Michigan Basketball: How Lack of Size Dooms Wolverines Against Elite Teams

Mike SingerFeatured ColumnistFebruary 13, 2013

Michigan lacks substantial depth in the post.
Michigan lacks substantial depth in the post.Mike Carter-USA TODAY Sports

The Wolverines have problems. Not the type of problems that can be cured by rest, or coaching or practice, but the type of problems that you can’t teach. 

They don’t have size. And in basketball, that’s a massive problem. 

The Spartans, who crushed the Wolverines 75-52 on Tuesday night, fed Derrick Nix in the post like it was Taco Tuesday. Nix (6’9’’) abused Michigan’s frontcourt with a surprisingly deft touch around the rim, scoring 14 points on 6-of-9 shooting.  

And the Wolverines didn’t have an answer. Regular starter Jordan Morgan came into the game hampered by an ankle injury and was relegated to nine minutes and two rebounds. 

Even when healthy though, Morgan is undersized at 6’8’’ and isn’t particularly mobile on defense. His 5.8 points per game aren’t scaring anybody, either.  

6'10" forward Mitch McGary, fresh off his second career Big Ten Player of the Week honors, earned his first career start, and it showed. McGary had been on a tear with three straight games of at least 10 points and six rebounds. Tuesday he finished with four and four and frankly, he looked overwhelmed by the spotlight.  

Following the game, Coach Beilein discussed his team's issues inside (at the :13 second mark).   

The Wolverines can’t sustain a deep tournament run against teams like Duke, Miami and Gonzaga because, using the blueprint that the Spartans laid, those teams would dismantle Michigan’s interior. In fact, most teams would try to exploit the Wolverines in the paint, given their rangy defenders on the outside.  

On offense, the Wolverines are predominantly a jump-shooting team. That could be risky come tournament time when even Michigan's best shooters could get rattled, leaving it without any scoring options. 


Lack of Balance

The deeper problem with the Wolverines is that they’ve been able to conceal their frontcourt depth issues with outstanding outside shooting. When Nik Stauskas, Tim Hardaway Jr. and Trey Burke are connecting from the perimeter, why feed the ball into the post where the Wolverines have been less efficient? 

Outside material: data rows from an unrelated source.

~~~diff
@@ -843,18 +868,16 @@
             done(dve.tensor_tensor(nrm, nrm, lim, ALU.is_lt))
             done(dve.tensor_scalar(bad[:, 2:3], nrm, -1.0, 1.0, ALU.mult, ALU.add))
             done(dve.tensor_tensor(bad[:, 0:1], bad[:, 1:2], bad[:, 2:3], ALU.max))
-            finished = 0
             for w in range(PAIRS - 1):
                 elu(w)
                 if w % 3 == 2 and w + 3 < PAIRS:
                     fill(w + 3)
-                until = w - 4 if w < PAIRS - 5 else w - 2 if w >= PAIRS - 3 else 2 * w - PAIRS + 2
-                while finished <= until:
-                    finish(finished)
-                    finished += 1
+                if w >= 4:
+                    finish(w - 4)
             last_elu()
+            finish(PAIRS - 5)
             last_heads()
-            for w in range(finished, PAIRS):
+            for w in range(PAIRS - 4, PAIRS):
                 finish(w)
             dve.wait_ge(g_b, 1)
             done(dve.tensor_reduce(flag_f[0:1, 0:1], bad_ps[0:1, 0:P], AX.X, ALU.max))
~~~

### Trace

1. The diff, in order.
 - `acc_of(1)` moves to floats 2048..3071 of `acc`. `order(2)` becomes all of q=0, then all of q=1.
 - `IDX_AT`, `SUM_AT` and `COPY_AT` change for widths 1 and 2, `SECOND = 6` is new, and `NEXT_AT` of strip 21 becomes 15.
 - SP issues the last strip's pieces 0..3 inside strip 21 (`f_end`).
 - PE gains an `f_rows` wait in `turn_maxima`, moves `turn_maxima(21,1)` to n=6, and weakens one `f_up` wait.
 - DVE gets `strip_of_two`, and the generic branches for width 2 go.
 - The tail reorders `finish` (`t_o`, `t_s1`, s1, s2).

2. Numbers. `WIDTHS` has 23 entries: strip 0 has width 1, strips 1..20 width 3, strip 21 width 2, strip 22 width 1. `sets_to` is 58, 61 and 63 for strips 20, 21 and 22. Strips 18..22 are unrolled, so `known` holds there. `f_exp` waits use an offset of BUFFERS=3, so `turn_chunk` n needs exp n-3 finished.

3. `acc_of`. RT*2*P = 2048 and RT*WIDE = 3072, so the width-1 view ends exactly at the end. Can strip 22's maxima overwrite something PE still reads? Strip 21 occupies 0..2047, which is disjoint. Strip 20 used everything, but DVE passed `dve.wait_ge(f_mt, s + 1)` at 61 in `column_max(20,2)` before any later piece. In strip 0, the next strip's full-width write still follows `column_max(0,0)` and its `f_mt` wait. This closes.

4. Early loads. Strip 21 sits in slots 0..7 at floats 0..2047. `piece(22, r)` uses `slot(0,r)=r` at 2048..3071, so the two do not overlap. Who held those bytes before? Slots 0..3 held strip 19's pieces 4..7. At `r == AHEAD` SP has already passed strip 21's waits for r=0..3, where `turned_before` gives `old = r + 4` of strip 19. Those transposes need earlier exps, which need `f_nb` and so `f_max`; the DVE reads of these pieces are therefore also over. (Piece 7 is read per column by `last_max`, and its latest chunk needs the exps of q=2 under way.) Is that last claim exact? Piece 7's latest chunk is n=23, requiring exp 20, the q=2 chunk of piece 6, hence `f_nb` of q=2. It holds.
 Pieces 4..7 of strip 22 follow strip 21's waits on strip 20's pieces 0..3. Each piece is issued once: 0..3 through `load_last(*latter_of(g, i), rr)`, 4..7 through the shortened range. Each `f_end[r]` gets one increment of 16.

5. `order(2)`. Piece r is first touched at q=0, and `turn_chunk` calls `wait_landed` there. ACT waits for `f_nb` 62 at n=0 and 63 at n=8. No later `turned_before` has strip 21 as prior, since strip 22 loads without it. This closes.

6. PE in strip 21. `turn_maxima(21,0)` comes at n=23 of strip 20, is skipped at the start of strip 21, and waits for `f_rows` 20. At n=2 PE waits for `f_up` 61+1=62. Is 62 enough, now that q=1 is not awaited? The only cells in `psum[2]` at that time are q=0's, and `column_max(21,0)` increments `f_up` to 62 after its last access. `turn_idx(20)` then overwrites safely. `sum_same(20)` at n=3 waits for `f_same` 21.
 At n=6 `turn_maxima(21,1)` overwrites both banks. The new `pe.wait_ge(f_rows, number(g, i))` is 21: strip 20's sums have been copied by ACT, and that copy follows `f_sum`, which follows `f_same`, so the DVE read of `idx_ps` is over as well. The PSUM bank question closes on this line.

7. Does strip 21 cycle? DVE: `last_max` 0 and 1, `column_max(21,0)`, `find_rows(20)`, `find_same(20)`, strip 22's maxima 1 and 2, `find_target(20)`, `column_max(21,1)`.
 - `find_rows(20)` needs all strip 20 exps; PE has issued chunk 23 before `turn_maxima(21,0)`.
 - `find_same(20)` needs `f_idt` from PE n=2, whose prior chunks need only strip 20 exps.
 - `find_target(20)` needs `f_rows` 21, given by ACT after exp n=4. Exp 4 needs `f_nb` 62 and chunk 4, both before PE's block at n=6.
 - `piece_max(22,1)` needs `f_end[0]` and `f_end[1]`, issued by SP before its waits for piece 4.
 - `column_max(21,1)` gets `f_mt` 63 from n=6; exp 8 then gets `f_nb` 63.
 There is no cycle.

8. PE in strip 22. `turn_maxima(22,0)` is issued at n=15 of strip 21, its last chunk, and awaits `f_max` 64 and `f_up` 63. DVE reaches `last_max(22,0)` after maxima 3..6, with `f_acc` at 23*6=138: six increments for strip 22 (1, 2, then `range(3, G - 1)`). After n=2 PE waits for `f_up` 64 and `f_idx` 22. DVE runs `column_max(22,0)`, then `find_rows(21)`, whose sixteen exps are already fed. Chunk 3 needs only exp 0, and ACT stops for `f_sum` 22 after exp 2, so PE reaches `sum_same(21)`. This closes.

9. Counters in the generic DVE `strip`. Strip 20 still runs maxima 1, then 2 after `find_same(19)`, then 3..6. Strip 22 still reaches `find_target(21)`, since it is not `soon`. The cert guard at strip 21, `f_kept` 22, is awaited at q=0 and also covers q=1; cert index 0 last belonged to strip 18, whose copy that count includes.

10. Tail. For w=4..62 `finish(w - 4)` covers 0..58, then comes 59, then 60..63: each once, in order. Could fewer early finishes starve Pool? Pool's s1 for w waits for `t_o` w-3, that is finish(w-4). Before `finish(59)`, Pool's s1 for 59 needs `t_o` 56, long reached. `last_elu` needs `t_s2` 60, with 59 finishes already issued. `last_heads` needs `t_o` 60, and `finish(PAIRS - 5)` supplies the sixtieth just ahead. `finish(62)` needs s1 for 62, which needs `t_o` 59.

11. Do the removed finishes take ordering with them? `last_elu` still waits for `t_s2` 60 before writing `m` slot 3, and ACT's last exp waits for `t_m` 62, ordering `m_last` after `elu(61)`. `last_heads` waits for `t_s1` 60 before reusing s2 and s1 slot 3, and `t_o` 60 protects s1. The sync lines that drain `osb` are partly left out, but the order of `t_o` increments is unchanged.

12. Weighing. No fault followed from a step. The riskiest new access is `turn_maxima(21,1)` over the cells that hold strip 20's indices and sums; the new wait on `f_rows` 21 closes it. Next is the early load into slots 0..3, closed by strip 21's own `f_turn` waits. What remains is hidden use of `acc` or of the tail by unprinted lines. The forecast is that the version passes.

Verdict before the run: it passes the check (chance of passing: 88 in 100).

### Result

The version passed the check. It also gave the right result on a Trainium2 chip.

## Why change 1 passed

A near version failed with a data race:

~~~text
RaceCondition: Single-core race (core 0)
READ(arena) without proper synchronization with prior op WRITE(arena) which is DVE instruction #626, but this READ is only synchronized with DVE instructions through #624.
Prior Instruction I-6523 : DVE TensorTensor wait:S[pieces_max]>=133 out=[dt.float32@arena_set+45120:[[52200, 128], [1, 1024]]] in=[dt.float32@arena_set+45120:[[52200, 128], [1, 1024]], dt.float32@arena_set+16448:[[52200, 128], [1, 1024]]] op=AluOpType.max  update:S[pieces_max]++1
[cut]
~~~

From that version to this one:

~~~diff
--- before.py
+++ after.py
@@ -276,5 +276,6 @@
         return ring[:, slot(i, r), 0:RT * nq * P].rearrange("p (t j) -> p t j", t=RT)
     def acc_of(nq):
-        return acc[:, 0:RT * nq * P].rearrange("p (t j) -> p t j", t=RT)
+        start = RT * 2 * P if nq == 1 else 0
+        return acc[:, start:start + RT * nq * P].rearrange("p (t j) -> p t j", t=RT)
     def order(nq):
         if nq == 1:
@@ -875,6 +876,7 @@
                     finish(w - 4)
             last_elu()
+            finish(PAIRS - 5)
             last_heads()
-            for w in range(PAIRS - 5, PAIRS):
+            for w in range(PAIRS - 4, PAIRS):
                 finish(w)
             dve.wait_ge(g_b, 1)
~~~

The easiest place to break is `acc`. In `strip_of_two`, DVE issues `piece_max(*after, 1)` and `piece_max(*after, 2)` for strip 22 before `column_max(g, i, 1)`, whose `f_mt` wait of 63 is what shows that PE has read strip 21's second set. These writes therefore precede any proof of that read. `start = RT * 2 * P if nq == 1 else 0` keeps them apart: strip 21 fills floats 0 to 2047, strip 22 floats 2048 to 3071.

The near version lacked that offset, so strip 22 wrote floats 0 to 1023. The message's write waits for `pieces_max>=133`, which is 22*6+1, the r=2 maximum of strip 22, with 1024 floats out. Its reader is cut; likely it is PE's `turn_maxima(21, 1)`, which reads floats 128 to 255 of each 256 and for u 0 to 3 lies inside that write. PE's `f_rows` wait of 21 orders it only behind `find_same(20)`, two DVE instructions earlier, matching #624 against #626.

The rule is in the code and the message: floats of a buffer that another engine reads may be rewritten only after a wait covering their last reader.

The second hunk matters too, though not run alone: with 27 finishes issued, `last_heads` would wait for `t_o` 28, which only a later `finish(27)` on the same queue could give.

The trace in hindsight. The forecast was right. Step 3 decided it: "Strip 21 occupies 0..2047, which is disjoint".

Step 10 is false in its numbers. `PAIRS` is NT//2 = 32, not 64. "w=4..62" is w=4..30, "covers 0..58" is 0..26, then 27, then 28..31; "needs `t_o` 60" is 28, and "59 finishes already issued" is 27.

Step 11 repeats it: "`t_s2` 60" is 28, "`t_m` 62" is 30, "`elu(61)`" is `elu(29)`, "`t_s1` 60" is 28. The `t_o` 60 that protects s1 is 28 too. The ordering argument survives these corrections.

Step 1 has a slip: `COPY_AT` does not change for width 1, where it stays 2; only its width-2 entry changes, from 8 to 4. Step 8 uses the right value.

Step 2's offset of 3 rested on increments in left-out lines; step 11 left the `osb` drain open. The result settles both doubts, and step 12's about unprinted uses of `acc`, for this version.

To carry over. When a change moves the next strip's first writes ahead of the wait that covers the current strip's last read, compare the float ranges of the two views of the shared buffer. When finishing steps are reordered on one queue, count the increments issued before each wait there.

The Wolverines earn just under a third of their points from beyond the arc, the third-highest ratio in the Big Ten, according to KenPom.com. They also score just 14.2 percent of their points from the free-throw line, the lowest percentage in the country. It couldn’t be more obvious where the Wolverines are susceptible. 

Watch as the Spartans' defense completely took the Wolverines out of their offense by extending their defense to the perimeter, knowing Michigan couldn't beat them in the post. 

The problem is in the last two games, both losses, their outside shooting has been off and they haven’t had a consistent interior threat to rely on. Michigan has shot just 11-of-37 from the three-point line (29 percent), a stark contrast to the 40 percent they’d been knocking down throughout the season.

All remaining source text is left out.